Says the ruling enables judges to evade accountability
Through the appeal, the government has requested the apex court to set aside the registrar office’s objections to the curative review petition. The appeal has been filed on behalf of President Dr Arif Alvi, the federal government through the law secretary, Prime Minister Imran Khan, Law Minister Dr Farogh Naseem, Adviser to the PM on Accountability Shahzad Akbar and legal expert of the Assets Recovery Unit Zia-ul-Mustafa Nasim.
The appeal states that the April 26 majority judgement has sufficiently closed the doors of the judicial accountability in general and the accountability of Justice Isa in respect of the allegations and information which has come on record besides it is also against the principles of judicial independence and the fundamental rights of the “judged” by the people at large with regard to access to justice and the right to life.
The majority judgement has also diluted the standards of judicial accountability rather a shield has been provided to the judges of the superior courts to hide behind the doctrine of judicial independence only to evade judicial accountability, the appeal argues.
The concept of judicial independence is not primarily meant for the benefit of individual judges but the doctrine of judicial independence is meant for the benefit of the judged and for securing the interests, rights and benefits of the entire society, it says.

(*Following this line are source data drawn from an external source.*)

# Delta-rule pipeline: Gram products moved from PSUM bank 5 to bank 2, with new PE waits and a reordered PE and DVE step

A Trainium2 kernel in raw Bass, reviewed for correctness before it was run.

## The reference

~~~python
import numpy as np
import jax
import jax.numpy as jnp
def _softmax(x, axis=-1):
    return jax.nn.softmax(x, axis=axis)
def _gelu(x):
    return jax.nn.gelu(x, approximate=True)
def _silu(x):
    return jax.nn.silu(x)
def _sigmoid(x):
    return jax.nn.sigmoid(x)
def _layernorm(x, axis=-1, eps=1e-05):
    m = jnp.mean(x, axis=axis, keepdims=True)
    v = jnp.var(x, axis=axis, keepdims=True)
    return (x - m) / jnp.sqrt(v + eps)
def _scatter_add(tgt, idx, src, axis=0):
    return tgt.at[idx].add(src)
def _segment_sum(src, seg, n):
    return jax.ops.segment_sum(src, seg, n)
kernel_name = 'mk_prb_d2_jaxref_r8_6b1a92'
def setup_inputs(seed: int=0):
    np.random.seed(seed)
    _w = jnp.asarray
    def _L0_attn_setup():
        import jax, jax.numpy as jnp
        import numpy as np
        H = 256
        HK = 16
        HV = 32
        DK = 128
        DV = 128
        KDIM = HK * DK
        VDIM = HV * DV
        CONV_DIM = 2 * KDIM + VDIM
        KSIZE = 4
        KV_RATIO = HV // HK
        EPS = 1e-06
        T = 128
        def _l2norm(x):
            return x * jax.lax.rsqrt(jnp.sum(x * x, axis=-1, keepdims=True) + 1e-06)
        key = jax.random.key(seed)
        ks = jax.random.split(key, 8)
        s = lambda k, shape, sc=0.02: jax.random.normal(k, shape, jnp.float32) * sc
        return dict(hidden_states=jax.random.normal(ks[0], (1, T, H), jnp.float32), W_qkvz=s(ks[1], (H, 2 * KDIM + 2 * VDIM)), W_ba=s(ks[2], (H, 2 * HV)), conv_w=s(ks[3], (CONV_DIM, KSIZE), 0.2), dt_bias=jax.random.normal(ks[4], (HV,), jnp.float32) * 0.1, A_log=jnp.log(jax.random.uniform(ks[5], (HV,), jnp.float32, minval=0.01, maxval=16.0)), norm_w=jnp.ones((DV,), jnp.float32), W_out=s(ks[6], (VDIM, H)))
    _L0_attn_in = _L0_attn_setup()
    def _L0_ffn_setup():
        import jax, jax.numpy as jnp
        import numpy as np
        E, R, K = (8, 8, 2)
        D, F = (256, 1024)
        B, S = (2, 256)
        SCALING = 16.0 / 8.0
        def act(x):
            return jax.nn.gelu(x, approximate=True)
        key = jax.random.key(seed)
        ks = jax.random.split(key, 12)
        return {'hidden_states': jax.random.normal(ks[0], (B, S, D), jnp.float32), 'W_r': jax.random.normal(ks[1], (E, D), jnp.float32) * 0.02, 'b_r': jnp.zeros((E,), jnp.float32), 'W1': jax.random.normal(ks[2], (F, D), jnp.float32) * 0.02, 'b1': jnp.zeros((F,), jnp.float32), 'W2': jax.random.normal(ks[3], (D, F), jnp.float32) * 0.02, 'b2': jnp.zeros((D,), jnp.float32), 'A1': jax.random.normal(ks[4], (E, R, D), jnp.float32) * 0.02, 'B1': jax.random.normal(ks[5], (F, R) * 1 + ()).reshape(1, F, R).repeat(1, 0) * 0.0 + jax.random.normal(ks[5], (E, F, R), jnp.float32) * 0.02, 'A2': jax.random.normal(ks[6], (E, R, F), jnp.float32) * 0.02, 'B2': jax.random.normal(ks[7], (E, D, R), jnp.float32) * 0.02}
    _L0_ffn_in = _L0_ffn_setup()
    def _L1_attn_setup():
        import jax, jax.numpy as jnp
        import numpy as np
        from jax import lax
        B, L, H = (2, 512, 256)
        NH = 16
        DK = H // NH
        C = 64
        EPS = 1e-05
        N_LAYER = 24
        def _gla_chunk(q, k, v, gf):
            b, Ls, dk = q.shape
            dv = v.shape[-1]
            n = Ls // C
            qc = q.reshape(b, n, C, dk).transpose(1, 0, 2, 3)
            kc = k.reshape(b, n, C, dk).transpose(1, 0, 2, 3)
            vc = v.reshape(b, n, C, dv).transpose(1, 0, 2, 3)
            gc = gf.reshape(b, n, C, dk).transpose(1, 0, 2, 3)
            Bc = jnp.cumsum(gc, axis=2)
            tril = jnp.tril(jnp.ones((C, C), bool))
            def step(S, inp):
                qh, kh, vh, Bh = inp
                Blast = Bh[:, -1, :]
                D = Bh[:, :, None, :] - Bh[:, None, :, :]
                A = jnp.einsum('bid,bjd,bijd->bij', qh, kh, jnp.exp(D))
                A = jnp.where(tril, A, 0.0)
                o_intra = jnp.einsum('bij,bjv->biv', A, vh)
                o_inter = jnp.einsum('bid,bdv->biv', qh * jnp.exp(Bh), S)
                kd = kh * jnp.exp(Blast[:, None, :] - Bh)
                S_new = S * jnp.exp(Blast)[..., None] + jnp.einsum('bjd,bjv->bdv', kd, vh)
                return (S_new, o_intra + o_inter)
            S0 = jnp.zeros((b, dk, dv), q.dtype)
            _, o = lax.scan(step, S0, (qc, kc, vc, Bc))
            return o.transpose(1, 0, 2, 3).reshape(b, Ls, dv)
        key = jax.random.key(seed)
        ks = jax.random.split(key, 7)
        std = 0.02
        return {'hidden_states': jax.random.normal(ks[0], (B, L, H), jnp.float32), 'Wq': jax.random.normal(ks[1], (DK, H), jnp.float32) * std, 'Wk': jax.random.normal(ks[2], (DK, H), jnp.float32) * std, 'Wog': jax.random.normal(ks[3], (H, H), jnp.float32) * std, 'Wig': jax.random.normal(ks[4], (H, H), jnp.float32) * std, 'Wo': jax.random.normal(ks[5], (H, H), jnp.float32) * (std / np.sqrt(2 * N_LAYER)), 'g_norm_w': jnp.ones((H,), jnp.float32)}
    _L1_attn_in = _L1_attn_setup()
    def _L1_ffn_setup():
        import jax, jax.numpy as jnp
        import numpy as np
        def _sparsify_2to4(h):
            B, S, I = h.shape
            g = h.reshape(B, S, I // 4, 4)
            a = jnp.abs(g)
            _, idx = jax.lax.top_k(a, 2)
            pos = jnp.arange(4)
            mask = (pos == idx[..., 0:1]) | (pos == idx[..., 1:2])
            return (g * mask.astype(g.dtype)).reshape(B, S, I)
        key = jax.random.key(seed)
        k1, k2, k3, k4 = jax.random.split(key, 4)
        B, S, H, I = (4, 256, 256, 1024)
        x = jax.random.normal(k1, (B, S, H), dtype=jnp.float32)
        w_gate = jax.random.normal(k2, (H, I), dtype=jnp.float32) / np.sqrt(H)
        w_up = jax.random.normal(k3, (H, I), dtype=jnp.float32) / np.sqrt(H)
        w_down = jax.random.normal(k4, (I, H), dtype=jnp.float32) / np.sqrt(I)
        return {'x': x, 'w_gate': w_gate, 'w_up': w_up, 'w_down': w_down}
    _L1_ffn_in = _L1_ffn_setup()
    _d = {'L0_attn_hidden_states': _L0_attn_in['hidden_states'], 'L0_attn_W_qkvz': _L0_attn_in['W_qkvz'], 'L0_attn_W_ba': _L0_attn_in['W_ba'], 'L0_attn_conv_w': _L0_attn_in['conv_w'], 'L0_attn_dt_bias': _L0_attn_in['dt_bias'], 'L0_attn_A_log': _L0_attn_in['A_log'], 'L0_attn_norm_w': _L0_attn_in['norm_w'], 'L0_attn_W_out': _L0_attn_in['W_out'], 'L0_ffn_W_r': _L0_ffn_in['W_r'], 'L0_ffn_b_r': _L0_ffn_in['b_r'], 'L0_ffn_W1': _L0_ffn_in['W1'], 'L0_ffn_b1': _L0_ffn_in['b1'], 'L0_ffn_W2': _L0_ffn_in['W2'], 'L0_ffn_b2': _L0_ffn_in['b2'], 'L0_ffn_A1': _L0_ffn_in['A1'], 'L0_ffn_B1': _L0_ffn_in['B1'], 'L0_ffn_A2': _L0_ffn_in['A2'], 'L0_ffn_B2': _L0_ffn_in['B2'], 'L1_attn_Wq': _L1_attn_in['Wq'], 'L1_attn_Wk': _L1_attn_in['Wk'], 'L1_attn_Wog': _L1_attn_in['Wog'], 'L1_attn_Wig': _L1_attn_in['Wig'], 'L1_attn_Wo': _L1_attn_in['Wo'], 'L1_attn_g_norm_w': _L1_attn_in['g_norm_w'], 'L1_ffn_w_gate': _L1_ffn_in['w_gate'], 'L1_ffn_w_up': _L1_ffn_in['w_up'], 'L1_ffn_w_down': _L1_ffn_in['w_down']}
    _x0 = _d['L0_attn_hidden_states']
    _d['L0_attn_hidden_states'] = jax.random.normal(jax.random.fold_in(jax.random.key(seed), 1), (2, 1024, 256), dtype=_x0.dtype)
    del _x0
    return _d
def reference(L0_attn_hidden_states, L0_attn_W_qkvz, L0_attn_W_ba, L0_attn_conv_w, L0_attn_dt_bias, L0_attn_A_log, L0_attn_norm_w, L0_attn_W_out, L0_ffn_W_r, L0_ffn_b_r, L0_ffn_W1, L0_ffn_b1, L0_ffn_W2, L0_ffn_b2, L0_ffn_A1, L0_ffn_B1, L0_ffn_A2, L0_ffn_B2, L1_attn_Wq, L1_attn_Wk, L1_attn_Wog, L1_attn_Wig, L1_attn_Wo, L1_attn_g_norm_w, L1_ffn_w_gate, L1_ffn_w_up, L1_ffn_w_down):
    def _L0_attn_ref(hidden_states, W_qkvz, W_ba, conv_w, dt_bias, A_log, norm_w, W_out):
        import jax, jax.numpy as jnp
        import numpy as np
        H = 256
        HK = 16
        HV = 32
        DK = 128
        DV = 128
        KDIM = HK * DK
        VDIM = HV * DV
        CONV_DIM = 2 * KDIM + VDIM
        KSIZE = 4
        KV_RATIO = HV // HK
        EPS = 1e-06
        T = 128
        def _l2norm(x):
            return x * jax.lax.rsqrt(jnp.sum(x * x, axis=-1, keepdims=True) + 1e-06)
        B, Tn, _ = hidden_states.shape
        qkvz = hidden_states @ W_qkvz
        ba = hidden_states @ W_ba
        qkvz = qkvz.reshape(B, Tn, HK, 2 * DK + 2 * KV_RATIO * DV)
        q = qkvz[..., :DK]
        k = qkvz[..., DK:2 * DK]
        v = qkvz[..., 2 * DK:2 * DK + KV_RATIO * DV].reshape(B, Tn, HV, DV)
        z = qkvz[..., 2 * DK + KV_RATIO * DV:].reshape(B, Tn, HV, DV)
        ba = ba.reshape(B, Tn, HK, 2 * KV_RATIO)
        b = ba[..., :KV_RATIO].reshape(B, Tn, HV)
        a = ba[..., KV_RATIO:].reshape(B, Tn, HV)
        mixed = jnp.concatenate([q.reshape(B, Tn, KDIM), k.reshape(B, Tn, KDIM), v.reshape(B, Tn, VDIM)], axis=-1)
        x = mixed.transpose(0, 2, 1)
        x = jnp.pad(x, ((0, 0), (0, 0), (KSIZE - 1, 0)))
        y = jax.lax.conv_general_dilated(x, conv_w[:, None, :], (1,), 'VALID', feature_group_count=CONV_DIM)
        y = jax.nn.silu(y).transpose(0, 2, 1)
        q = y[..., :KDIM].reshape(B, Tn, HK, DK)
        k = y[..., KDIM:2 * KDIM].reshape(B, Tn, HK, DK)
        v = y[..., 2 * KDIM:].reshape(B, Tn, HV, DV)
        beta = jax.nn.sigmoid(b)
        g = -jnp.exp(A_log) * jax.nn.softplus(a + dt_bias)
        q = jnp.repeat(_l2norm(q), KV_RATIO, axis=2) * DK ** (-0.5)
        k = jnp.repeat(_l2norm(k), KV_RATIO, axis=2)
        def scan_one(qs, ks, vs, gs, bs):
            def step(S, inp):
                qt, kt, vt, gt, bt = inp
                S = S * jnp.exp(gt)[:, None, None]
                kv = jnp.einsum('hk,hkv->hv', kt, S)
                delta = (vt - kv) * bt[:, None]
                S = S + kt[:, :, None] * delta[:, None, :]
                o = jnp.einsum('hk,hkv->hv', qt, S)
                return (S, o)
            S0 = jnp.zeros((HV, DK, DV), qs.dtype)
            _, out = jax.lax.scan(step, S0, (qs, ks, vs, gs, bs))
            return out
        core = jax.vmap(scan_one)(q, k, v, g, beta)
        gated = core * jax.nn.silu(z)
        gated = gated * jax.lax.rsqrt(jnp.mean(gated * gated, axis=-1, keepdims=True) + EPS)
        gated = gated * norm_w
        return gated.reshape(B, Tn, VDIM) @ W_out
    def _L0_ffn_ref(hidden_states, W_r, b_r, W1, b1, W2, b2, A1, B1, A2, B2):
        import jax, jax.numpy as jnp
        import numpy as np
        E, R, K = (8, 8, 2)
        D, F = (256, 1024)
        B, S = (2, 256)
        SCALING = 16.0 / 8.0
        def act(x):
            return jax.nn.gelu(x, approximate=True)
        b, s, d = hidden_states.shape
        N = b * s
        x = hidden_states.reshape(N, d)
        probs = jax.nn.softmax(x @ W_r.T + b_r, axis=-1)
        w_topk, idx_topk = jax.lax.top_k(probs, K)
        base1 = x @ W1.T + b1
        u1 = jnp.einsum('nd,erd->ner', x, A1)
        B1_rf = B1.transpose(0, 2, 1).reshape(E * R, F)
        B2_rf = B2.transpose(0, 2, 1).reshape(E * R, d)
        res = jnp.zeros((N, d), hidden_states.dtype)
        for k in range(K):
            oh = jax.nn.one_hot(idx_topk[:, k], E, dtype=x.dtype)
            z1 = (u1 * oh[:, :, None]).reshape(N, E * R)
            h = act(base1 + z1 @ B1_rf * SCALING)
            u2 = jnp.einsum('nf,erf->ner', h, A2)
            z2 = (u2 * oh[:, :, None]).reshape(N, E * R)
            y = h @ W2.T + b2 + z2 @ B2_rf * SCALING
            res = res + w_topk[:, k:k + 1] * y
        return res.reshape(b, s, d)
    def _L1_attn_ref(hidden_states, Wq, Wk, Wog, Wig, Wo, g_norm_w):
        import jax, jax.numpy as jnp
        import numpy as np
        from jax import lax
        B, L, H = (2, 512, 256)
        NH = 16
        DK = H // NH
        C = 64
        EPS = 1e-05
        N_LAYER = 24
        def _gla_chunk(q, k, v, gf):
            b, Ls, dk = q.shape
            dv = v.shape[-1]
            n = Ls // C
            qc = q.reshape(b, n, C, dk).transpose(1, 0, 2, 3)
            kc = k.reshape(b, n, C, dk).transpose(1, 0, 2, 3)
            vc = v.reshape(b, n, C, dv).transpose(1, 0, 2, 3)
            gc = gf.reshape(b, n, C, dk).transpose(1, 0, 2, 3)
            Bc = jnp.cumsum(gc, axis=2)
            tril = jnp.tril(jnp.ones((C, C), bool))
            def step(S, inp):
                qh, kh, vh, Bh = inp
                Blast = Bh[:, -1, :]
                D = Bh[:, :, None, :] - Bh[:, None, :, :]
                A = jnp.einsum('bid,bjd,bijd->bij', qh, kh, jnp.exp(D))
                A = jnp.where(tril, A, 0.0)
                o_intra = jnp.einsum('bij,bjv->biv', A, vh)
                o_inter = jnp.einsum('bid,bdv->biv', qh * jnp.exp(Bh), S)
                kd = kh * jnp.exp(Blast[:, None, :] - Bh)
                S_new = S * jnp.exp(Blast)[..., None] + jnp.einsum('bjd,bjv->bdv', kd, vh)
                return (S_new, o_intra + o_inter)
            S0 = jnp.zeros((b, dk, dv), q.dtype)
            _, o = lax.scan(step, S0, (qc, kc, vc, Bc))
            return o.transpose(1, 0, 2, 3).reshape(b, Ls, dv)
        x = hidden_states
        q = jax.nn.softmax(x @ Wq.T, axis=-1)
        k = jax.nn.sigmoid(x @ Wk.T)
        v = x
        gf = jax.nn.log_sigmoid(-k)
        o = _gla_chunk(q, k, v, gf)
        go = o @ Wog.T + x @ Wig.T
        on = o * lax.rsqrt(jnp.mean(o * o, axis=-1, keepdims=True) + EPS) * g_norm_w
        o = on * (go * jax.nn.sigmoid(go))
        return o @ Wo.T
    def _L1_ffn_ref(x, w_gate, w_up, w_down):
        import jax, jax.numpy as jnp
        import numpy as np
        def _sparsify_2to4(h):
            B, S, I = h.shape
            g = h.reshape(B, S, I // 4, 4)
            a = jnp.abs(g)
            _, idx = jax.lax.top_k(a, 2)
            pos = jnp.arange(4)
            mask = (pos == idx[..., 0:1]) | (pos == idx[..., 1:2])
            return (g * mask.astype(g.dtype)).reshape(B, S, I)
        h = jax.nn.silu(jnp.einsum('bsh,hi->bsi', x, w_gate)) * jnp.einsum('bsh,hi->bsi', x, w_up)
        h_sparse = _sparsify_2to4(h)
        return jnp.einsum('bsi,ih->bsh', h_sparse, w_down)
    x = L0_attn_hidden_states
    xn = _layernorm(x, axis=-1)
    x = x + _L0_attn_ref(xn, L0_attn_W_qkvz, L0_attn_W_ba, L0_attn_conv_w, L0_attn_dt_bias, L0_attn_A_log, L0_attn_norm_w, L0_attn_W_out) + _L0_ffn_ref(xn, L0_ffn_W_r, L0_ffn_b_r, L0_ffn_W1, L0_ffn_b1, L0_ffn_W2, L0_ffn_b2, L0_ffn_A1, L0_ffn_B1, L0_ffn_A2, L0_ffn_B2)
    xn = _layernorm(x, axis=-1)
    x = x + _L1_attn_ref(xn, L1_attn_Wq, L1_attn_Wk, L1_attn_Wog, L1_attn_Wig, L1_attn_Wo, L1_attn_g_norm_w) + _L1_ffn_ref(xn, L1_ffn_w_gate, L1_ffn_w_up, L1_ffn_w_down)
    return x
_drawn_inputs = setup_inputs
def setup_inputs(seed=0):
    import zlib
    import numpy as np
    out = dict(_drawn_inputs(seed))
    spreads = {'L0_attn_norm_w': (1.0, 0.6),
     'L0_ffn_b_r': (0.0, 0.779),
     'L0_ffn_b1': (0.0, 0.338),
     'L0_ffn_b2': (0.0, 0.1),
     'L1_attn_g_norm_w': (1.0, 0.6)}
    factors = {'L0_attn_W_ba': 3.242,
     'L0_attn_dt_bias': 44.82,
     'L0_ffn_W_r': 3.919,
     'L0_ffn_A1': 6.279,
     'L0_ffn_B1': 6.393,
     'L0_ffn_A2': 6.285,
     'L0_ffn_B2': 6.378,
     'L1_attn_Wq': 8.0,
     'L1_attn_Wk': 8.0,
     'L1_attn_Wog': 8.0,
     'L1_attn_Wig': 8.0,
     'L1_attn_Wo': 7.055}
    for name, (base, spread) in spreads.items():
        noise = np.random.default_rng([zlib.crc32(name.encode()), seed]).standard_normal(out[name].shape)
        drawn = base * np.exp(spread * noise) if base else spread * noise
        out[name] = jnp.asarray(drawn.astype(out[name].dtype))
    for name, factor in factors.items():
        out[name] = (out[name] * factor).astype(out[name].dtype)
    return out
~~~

The majority judgement is also against the Islamic and modern jurisprudence and also against the high ethical and moral principles envisaged in the Code of Conduct for judges of the superior courts, the appeal says.
The majority judgement also fails to emphasize that the duty of the officials, judges, Qazis and public servants to explain their finances and assets owes its genesis to our religion and glorious heritage, apart from being fully backed by modern jurisprudence and that the assets and finances of close relatives of public servants, officials, judges, Qazis etc. such as their spouses and dependent children are also required to be explained, the appeal emphasises.
The majority judgement has exempted a judge’s wife, whether independent or not, and his dependent children from scrutiny of their assets and finances, the appeal argues, adding that it has also granted exemption to judges of the superior courts, particularly Justice Isa, from explaining the foreign assets in the names of his wife and children, who have not been able to give any justification with regard to the sources from which three London properties were acquired, it contends.
The appeal alleges that Justice Isa was sufficiently connected with the foreign currency bank account of his wife through which the London properties were funded.
The appeal also questions the SC registrar office’s objection that scandalous language was used in the curative review petition, saying no such language was used.